After the shocking results of this year’s United States Presidential Election, many were quick to demonize Facebook for helping disseminate fake news. The social network was quick to deny that its platform had any sway on the election, but news pundits (and anyone with a brain) saw the massive effect fake news being spread across social media.
Well, Facebook is finally owning up to its duty to stop the spread of fake news. Today, the company announced new tools and protocols that it thinks will help curb the spread of fake news. Here’s Facebook’s plan.
Reporting Fake News is Now Easier
Facebook will also analyze user behavior to see why certain stories have been read but not shared. This is just one of the signals that the social network is analyzing to see how to better spot fake news.
Working with fact checkers
In addition to the new reporting tools, Facebook is working with third-party fact checking organizations to flag fake news. The organizations will follow Poynter’s International Fact-Checking code of principles.

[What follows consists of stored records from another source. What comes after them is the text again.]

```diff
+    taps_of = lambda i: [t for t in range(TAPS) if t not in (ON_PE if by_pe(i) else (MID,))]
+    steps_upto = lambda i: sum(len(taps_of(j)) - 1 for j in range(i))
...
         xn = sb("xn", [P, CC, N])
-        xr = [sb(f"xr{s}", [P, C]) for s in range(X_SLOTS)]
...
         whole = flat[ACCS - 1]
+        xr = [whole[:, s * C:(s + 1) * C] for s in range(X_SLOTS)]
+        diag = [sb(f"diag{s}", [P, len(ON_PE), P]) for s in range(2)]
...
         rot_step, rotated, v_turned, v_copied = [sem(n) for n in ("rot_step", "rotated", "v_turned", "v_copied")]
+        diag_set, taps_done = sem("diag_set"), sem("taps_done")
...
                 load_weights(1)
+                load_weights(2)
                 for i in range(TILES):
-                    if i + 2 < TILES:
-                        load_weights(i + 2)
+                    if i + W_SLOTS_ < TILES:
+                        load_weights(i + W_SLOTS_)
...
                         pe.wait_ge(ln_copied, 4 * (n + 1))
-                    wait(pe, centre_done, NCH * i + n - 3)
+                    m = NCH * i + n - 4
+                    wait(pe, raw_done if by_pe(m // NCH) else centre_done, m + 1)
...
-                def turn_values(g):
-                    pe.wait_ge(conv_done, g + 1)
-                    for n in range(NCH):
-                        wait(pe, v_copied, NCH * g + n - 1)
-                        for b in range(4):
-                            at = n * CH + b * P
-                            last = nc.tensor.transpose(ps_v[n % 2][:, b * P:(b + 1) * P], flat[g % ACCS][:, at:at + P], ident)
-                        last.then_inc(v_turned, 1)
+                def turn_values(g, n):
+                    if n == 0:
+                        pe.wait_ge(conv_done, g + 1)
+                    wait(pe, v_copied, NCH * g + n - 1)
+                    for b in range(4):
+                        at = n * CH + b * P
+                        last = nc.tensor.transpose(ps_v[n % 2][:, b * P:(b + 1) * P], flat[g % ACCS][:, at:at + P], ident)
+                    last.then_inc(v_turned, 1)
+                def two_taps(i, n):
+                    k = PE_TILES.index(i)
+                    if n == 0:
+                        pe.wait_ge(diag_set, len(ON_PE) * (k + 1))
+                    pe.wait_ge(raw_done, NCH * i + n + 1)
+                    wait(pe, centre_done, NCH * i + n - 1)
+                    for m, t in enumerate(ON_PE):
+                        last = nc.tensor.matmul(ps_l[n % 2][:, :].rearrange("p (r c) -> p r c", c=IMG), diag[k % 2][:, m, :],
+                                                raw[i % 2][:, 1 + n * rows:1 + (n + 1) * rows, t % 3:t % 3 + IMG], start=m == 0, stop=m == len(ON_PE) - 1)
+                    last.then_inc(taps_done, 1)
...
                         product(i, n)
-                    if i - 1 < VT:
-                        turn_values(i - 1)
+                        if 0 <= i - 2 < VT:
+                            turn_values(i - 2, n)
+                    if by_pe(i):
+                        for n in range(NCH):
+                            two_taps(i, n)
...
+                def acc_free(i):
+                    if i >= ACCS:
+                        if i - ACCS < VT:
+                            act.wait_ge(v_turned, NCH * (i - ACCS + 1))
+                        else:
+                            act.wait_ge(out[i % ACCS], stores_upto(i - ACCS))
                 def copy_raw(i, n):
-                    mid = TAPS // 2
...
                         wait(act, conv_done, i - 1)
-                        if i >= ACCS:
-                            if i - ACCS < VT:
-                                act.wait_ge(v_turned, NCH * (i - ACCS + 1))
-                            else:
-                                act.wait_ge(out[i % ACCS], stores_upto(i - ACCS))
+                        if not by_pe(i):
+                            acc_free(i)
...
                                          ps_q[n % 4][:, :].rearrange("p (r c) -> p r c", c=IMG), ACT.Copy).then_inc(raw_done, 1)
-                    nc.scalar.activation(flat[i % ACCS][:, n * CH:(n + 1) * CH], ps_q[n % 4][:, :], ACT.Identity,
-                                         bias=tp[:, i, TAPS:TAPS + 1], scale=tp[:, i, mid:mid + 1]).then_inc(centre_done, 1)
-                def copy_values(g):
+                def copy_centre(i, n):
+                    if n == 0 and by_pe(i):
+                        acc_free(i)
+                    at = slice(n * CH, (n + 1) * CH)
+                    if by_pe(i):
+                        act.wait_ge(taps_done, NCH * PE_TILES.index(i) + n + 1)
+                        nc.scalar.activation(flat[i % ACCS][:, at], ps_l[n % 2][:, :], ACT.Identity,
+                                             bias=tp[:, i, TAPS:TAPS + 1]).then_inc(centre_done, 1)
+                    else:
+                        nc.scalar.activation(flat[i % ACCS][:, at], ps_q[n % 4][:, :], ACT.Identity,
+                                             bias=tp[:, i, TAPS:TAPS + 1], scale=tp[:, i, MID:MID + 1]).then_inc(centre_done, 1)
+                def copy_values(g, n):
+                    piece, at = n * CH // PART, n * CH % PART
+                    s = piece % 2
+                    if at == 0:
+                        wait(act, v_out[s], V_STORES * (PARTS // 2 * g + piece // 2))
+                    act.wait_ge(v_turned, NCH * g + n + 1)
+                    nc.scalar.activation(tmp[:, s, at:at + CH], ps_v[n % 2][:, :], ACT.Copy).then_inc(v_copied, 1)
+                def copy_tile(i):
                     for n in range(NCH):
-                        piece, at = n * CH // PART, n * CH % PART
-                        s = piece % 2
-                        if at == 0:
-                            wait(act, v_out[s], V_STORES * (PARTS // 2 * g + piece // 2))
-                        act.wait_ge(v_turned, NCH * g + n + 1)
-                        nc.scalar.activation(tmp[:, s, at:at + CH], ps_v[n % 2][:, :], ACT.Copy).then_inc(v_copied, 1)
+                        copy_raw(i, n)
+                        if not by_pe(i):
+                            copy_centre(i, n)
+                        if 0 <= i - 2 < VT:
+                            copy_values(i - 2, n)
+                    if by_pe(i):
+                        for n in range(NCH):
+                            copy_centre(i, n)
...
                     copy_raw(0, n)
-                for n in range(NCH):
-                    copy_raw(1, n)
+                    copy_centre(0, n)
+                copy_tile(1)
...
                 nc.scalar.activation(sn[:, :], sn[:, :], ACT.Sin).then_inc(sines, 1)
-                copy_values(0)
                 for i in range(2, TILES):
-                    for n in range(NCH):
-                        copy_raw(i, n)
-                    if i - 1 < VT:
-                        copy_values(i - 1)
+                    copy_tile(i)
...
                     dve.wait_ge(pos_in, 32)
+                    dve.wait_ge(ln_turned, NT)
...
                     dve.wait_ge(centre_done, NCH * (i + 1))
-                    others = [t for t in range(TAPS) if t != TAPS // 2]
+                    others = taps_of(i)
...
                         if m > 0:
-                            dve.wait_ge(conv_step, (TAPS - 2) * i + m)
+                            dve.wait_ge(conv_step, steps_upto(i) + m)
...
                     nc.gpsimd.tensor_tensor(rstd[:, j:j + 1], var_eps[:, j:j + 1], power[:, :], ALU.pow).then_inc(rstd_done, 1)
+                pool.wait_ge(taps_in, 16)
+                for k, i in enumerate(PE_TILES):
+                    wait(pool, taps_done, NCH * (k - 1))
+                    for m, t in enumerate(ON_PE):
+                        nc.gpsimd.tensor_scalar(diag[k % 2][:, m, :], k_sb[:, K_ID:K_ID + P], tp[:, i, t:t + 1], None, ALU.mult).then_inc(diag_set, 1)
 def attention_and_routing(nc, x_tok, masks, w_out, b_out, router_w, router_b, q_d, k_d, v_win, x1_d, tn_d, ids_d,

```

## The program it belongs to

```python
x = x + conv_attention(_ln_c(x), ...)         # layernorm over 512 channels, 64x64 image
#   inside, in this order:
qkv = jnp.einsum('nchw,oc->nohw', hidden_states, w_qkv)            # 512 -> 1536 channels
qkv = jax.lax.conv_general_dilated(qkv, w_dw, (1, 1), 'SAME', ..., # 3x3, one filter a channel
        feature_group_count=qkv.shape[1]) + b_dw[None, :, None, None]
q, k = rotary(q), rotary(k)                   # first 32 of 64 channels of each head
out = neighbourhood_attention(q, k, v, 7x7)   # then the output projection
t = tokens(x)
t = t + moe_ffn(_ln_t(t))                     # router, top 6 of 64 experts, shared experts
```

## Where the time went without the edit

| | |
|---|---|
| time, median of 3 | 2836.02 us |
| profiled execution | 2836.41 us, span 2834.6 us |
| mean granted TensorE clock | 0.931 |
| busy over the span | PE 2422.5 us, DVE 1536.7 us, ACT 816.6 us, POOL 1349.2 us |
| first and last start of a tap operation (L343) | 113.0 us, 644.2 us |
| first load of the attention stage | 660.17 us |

Combined with the community reports and “other signals,” Facebook will send flagged stories to these fact-checking organizations for review. Suspected fake news will be flagged and offer an explanation about why it’s being disputed.
Flagged stories will be clearly marked in the News Feed and users will be given a warning if they attempt to share it. Users can still share a disputed story by ignoring the warning.
More worryingly for advertisers, once a story is flagged, it cannot be promoted or made into an ad. It’ll be interesting to see how Facebook deals with false positives.
Hitting fake news sites where it hurts: the wallet
Fake news is lucrative. Just look at the many fake news organizations that are pulling in thousands of dollars in ad money every day. For example, The Washington Post interviewed a man responsible for one fake news site who claimed he was raking in $10,000 per day from AdSense.
Starting today, Facebook has eliminated the ability to spoof domains, which means it will be harder for fake news sites to mask themselves as legitimate news sources. Facebook will also work with publishers to analyze “where policy enforcement actions might be necessary.”
“It’s important to us that the stories you see on Facebook are authentic and meaningful,” writes Facebook in a blog post. “We’re excited about this progress, but we know there’s more to be done. We’re going to keep working on this problem for as long as it takes to get it right.”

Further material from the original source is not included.